### REQUIREMENT
Go through the material below and copy each line where the word "time" appears.

### DATA EXTRACT
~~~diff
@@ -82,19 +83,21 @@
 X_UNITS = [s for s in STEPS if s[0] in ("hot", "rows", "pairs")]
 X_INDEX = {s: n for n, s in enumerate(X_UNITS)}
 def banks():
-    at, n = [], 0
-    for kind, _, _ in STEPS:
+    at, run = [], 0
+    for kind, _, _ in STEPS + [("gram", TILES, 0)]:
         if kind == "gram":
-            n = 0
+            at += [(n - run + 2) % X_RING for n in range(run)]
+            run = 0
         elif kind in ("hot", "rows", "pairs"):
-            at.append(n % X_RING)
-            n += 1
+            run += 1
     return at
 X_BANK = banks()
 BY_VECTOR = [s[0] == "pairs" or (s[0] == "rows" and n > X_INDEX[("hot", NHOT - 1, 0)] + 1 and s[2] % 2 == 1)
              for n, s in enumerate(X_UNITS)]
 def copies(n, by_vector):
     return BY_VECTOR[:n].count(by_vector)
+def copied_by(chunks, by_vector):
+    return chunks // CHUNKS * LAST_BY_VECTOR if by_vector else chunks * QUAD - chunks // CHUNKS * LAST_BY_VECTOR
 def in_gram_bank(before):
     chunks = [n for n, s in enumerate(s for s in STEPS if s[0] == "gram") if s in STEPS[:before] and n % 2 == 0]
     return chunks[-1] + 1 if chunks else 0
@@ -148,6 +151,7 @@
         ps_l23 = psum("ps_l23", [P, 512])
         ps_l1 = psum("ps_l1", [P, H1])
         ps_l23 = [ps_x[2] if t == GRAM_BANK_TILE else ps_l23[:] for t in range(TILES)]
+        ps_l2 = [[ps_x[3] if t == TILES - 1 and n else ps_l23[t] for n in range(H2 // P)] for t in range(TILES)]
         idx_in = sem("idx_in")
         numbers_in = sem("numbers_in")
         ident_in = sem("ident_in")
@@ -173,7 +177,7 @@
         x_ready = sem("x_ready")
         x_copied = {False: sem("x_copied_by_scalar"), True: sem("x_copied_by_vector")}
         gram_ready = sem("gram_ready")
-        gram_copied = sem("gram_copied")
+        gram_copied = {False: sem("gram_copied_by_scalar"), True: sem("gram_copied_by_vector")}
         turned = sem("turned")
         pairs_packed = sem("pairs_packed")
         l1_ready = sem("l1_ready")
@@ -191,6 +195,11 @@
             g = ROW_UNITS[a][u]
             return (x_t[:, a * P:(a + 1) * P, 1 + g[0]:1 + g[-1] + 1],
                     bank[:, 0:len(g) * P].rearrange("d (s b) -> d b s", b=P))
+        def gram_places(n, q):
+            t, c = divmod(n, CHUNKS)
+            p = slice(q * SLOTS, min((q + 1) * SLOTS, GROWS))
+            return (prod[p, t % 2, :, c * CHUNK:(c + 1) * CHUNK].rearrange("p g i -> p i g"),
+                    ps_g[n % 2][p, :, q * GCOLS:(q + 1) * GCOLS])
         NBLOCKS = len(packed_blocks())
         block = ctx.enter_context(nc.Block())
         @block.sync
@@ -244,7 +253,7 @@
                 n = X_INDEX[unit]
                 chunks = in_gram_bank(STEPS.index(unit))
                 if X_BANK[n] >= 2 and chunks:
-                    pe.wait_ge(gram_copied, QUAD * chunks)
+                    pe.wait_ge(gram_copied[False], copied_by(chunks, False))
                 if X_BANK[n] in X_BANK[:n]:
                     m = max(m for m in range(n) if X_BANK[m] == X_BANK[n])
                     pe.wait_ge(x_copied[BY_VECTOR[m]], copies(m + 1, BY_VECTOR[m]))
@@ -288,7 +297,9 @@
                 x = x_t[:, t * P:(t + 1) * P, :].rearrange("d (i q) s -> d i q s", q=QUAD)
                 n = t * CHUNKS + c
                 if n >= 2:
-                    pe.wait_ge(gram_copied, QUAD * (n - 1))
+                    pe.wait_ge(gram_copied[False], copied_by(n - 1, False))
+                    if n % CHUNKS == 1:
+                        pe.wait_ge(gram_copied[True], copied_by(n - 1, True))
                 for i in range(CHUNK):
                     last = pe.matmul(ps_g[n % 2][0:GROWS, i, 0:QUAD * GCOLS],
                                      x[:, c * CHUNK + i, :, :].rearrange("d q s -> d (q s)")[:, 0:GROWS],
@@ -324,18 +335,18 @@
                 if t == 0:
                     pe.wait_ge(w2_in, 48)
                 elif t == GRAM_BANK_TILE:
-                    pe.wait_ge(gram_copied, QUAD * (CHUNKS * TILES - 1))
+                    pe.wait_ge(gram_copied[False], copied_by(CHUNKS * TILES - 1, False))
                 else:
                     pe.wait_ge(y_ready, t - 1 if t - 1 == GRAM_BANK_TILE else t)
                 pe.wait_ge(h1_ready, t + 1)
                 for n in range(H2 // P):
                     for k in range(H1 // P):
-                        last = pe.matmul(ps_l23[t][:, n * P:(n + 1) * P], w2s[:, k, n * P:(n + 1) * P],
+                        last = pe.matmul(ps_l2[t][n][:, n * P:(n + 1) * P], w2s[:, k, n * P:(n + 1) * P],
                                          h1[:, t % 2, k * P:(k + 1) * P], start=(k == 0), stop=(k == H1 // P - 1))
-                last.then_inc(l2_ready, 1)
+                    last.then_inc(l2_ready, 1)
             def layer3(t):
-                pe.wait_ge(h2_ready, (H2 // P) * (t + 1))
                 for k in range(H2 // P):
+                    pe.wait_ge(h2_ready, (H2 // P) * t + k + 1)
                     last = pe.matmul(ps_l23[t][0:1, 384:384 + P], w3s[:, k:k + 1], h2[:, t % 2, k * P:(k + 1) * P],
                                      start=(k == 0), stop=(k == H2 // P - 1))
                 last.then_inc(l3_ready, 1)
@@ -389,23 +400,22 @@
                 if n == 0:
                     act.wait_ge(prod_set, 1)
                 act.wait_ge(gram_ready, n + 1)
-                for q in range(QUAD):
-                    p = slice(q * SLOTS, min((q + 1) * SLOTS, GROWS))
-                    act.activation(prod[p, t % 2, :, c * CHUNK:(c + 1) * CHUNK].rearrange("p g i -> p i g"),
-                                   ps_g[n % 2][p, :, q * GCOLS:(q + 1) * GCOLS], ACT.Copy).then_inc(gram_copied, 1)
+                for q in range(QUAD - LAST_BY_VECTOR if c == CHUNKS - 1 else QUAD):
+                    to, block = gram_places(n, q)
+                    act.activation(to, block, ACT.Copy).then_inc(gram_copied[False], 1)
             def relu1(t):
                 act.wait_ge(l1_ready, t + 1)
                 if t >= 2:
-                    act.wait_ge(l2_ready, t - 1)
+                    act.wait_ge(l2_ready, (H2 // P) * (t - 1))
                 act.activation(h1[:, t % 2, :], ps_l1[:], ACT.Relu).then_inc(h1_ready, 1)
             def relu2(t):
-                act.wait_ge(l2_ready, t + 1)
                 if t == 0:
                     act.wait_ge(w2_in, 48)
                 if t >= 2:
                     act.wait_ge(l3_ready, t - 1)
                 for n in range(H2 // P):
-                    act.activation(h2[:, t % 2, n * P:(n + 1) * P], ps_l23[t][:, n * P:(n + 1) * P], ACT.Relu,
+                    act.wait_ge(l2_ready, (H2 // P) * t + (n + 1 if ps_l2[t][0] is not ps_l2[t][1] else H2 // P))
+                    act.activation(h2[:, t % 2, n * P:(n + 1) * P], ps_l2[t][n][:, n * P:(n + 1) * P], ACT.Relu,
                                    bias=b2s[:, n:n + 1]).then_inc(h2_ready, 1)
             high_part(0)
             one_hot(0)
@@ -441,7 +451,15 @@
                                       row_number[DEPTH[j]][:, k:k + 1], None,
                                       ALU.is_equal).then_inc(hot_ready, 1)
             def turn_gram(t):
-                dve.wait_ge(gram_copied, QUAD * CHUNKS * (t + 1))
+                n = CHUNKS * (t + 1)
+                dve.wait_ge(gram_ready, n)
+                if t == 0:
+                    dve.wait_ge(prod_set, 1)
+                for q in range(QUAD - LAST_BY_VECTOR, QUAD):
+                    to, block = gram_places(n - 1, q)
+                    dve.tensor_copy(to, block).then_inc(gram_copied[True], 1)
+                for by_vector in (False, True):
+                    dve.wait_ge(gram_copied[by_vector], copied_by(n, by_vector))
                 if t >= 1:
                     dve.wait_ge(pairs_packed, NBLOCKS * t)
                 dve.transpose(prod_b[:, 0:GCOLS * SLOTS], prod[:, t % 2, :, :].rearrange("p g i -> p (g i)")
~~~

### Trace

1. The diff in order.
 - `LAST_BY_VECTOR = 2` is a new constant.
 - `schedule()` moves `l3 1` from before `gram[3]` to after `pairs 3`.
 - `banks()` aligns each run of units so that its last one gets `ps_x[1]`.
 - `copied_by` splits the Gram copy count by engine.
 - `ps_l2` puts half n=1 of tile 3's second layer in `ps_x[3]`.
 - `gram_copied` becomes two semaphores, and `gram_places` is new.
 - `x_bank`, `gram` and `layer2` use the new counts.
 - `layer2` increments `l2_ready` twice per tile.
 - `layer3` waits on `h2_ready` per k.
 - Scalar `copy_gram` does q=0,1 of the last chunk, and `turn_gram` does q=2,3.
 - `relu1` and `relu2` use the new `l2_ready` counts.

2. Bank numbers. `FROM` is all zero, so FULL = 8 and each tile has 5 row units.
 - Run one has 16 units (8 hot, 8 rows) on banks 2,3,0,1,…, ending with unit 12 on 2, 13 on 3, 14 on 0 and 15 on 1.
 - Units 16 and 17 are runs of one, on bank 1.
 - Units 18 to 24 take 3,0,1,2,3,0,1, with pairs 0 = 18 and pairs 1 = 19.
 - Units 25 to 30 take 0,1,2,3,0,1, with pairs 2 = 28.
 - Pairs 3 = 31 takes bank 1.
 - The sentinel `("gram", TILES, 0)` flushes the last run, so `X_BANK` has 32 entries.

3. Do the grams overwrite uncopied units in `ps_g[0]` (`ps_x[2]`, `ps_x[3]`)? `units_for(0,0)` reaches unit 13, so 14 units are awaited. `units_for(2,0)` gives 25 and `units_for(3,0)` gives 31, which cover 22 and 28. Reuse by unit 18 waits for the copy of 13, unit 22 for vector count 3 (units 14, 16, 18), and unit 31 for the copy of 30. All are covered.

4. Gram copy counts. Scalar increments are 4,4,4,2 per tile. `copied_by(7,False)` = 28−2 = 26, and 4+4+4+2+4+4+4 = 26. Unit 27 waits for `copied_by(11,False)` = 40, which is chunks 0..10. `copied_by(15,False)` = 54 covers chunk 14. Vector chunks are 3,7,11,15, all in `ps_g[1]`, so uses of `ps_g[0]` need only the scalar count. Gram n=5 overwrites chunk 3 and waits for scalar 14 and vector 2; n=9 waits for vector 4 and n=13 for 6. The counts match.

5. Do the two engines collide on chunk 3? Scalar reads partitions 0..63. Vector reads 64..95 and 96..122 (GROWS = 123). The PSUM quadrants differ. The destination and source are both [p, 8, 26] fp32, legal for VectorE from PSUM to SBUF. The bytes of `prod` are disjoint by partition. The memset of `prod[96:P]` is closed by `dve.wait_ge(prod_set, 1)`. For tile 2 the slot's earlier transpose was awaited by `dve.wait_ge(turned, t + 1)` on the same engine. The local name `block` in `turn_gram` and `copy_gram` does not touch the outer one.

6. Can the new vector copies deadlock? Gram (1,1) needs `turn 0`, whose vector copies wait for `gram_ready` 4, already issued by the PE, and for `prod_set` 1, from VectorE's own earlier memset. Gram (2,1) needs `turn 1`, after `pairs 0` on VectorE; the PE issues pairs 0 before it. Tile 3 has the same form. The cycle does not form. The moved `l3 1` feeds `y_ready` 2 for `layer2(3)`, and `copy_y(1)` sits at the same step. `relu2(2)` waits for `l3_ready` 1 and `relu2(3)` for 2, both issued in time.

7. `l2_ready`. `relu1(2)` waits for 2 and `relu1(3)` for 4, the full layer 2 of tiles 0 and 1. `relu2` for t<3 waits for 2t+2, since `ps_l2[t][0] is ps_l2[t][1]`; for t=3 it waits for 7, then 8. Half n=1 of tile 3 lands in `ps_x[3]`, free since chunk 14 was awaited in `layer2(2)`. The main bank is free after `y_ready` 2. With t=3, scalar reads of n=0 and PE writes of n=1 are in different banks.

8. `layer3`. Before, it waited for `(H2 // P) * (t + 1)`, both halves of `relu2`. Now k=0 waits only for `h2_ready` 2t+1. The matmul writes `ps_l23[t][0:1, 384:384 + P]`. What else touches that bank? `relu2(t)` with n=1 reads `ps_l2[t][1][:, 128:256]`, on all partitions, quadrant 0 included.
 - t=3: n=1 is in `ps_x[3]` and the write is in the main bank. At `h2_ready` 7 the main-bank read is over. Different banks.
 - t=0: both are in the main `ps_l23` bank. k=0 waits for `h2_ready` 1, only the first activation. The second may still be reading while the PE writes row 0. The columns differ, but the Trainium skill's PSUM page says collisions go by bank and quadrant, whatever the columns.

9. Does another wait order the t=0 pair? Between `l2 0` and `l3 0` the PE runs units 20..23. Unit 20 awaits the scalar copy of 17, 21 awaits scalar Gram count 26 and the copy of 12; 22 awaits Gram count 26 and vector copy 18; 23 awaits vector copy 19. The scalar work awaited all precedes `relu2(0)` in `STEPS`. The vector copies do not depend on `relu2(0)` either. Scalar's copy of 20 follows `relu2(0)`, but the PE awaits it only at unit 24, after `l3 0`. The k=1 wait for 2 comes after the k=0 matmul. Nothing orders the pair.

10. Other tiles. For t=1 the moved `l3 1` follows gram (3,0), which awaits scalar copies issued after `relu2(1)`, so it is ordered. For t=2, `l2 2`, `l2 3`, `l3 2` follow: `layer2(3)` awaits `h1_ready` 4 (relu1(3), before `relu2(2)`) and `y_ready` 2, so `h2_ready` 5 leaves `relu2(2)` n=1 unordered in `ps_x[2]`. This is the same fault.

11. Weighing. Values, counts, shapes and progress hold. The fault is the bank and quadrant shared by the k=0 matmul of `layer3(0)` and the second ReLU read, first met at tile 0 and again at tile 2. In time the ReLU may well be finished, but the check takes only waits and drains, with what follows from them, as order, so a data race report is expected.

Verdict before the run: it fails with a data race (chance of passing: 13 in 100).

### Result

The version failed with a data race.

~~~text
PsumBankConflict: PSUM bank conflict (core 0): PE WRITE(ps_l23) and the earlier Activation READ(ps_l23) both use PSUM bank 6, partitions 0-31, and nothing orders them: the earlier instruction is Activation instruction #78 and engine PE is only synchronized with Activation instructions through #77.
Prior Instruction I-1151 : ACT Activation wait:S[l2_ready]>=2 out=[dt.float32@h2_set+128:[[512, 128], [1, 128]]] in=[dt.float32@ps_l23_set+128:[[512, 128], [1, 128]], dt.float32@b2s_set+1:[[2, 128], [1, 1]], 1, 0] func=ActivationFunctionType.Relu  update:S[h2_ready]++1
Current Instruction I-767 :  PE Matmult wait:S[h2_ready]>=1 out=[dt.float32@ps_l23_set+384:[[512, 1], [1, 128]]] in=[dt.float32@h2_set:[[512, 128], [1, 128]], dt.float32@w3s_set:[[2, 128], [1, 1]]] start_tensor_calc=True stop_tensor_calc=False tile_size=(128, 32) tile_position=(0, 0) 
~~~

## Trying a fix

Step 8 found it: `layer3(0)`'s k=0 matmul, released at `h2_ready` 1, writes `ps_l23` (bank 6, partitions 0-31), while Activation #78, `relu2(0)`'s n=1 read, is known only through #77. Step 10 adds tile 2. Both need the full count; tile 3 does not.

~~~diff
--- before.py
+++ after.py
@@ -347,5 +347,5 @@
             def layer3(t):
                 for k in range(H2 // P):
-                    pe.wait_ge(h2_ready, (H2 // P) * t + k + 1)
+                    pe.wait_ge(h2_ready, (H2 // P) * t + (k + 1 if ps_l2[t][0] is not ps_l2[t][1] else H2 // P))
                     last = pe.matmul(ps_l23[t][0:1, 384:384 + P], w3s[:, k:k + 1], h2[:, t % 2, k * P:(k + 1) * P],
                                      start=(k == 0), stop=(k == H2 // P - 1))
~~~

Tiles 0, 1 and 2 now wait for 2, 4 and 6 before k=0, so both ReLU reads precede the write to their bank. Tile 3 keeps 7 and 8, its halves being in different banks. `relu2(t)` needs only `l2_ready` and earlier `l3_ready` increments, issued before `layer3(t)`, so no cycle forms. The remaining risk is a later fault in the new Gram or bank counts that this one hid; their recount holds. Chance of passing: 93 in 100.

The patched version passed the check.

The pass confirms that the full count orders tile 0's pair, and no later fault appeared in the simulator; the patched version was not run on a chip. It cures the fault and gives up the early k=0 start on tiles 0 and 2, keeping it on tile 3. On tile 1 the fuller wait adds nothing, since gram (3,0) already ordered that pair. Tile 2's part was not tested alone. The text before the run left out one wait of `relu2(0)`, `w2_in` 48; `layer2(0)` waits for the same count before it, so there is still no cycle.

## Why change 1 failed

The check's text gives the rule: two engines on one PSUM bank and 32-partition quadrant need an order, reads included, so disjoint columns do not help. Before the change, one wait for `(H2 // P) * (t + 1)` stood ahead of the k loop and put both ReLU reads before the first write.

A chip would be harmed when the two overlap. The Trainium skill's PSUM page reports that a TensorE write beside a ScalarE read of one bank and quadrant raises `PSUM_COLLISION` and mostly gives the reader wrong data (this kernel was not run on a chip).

---

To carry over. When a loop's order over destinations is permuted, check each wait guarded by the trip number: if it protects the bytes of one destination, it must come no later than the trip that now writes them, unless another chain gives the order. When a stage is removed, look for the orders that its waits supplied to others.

### SOLUTION FOR THIS EXERCISE
6. Can the new vector copies deadlock? Gram (1,1) needs `turn 0`, whose vector copies wait for `gram_ready` 4, already issued by the PE, and for `prod_set` 1, from VectorE's own earlier memset. Gram (2,1) needs `turn 1`, after `pairs 0` on VectorE; the PE issues pairs 0 before it. Tile 3 has the same form. The cycle does not form. The moved `l3 1` feeds `y_ready` 2 for `layer2(3)`, and `copy_y(1)` sits at the same step. `relu2(2)` waits for `l3_ready` 1 and `relu2(3)` for 2, both issued in time.
11. Weighing. Values, counts, shapes and progress hold. The fault is the bank and quadrant shared by the k=0 matmul of `layer3(0)` and the second ReLU read, first met at tile 0 and again at tile 2. In time the ReLU may well be finished, but the check takes only waits and drains, with what follows from them, as order, so a data race report is expected.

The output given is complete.